We build nests around Cameron, in his hospital room, as he realizes that life will not be the same for him anymore. His hospital room could be a place of darkness, of despair, or of depression. But you all have turned it into a nest. Cameron can see, even if things are a bit hazy for him right now—he can see that there is life there too. Life displayed through your presence. And with your presence comes Christ: as Jesus promised, “Where two or three come together in my name, there am I with you.”
That’s how we build nests of hope; that’s how we turn Easter into a verb. We turn Easter into an activity of hope. We embody God’s presence. God weaves us together into the resurrected Christ’s body so we can be Easter, so we can shine God’s light, so we can live out the abundant life Jesus promises for us.
This kind of abundant life doesn’t mean that God wants to give us a lot of money. Or that we can have all our desires fulfilled. Abundant life is about people, it’s about a community, it’s about you serving one another, finding God’s life as you give your life. It’s about turning Easter into a verb, making hope into a verb, something we do through God’s enlivening presence.

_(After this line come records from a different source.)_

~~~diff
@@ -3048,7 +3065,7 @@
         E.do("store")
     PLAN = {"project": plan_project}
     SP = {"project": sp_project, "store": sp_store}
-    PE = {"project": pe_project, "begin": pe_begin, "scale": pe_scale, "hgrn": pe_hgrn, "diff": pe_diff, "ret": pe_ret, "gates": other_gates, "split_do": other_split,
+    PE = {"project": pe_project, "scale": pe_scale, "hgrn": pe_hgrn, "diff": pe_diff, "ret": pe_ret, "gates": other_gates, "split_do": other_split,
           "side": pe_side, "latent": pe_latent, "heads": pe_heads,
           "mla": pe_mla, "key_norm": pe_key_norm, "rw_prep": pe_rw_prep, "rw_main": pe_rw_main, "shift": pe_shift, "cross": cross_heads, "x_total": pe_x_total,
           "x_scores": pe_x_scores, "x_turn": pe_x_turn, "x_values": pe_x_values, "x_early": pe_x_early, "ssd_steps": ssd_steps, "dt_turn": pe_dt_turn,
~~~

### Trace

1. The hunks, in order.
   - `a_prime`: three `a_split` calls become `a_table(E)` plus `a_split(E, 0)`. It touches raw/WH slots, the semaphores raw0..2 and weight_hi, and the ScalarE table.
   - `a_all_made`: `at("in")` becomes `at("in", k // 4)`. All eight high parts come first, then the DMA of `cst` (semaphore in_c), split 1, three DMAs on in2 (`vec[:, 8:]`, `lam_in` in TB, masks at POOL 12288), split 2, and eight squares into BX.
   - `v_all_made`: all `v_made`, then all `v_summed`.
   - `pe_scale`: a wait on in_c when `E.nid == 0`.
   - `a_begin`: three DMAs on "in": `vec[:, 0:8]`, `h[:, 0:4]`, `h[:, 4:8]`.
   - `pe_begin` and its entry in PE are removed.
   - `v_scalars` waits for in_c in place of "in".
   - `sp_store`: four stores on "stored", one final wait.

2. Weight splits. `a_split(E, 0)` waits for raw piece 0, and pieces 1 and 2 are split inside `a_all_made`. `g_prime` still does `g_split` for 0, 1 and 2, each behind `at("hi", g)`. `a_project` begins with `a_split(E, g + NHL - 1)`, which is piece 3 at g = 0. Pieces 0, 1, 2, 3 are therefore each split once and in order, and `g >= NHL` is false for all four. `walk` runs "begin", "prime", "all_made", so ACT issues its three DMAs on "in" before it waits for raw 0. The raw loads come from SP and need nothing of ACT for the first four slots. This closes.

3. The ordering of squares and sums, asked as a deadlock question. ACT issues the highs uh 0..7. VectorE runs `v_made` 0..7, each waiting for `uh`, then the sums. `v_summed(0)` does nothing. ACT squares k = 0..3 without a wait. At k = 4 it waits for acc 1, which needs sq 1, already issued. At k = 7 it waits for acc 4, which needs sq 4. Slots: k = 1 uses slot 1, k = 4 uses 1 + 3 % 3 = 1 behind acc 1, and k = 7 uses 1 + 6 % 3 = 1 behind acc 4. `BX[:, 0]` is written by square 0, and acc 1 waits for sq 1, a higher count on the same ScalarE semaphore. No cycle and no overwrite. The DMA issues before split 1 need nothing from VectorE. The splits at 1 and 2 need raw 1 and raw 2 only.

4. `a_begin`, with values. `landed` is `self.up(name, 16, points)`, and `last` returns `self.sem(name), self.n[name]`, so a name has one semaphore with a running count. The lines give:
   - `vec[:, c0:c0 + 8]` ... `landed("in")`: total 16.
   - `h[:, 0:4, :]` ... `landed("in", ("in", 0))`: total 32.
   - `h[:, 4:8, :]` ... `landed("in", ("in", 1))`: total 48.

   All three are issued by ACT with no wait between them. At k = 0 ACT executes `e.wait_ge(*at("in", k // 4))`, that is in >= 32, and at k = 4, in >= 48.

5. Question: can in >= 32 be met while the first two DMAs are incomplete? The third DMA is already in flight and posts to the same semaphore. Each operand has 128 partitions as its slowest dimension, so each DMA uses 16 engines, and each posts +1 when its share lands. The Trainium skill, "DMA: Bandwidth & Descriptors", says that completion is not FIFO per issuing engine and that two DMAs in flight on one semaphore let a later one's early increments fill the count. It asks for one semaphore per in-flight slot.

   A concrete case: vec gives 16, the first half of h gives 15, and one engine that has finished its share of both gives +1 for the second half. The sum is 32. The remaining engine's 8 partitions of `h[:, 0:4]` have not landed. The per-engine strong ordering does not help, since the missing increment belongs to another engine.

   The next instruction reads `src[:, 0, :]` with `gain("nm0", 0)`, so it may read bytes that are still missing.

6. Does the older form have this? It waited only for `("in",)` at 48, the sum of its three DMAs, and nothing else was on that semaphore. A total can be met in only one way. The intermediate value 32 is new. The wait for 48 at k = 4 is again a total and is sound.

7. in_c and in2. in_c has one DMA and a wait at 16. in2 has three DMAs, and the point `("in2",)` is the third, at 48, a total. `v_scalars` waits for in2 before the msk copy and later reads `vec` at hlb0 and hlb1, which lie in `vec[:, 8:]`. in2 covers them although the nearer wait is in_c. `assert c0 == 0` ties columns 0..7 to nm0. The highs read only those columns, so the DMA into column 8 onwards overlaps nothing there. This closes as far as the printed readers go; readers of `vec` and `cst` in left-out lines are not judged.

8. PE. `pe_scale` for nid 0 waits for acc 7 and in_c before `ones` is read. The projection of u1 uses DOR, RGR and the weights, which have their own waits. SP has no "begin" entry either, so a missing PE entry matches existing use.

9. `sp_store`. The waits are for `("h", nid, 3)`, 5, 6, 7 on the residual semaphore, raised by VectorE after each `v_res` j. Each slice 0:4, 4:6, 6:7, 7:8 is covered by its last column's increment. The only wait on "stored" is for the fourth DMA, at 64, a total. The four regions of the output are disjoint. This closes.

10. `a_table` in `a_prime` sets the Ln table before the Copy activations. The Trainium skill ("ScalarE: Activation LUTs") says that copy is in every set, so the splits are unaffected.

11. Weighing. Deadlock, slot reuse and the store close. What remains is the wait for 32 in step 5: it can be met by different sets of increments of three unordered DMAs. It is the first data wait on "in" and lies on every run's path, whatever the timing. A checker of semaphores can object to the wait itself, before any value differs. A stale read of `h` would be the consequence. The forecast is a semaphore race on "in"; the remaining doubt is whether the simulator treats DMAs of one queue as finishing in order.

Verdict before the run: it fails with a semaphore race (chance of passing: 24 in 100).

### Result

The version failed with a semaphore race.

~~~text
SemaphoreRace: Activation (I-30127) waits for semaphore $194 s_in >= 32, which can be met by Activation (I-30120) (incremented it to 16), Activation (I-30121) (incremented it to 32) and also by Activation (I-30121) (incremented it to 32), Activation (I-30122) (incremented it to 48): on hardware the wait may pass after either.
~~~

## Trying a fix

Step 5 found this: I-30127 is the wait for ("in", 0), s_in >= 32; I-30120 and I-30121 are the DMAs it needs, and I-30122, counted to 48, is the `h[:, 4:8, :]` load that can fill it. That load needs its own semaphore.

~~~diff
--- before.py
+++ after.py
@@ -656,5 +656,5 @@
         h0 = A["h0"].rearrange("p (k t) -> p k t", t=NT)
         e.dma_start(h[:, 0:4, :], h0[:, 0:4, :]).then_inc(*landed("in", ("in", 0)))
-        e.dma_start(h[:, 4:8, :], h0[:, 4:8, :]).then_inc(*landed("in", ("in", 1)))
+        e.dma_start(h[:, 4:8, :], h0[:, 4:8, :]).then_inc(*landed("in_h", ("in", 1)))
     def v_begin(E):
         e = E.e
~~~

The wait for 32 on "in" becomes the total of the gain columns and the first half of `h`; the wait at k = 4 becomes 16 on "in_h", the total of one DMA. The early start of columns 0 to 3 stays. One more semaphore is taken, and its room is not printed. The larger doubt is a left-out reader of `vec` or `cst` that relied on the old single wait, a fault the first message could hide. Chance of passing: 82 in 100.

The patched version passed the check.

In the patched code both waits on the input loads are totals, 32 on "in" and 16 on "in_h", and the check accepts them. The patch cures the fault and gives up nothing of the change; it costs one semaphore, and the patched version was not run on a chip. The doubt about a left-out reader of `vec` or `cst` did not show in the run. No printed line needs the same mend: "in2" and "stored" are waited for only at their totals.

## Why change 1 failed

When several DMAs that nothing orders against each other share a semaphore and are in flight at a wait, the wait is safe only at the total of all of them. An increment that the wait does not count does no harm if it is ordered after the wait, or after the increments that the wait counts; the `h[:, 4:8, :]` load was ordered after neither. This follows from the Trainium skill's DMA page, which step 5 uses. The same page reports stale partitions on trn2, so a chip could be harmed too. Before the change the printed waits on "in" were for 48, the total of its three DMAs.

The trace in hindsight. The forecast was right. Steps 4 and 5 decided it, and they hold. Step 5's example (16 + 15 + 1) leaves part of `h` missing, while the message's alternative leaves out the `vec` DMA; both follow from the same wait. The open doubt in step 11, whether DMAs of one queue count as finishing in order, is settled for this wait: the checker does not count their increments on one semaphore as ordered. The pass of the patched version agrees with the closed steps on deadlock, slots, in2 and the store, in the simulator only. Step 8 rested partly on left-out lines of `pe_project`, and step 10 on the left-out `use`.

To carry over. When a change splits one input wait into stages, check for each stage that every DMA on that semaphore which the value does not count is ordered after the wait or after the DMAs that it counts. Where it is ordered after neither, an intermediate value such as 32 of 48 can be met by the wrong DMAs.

Easter becomes a way of life in our passage from Acts 2. The followers of Jesus devote themselves to one another, to fellowshipping with God and each other. And for them to receive the abundant life Jesus offers means that they “had all things in common,” it says in verse 44. “They would sell their possessions and goods and distribute the proceeds to all, as any had need” (v. 45). Abundant life means giving our stuff away for the sake of the wellbeing of those God adds to our numbers.
That’s how we build nests of hope. We live into Easter. We turn Easter into a verb, something we do, a hope we live out—we become a reason for hope. You are the light of the world; you have the abundant life someone else is dying for; you are Easter. Christ gave his life for you so that you can give yours to someone else. As it says in our passage from I Peter, “Christ also suffered for you, leaving you an example, so that you should follow in his steps” (2:21).
To lose our lives is to gain life. To share all things in common is to find abundant life. To suffer for the sake of your love for each other is to follow Christ toward Easter.
Church happens when we build nests around each other, even when all we can see is darkness, even when we are shadowed by a valley of death, even when we aren’t sure how to take care of ourselves.
We nest. We provide for one another. We let God weave our lives together into a place where new life, abundant life, is born.
Psalm 23 ends with a hope. This Psalmist who walks through death, who eats in the presence of enemies, takes us into God’s abundant life. The Psalm closes with this line: “I shall dwell in the house of the Lord my whole life long” (Psalm 23:6). And God’s house is a nest; we build it anywhere, like birds; our praying and sharing together is this nest. Nests happen in Cameron’s hospital room. Nests happen when we garden together at the Women’s shelter. And these nests are a sign of Easter—making nests of abundant life is how we turn our Easter hope into a verb, something we do, a way for us to participate in God’s life-giving presence.
In John’s Gospel, the Holy Spirit descends from heaven in the form of a dove. And like a bird, the Holy Spirit gathers our scattered lives from the darkness and weaves us together into a nest of hope, into the space where Easter still happens, into hope made flesh.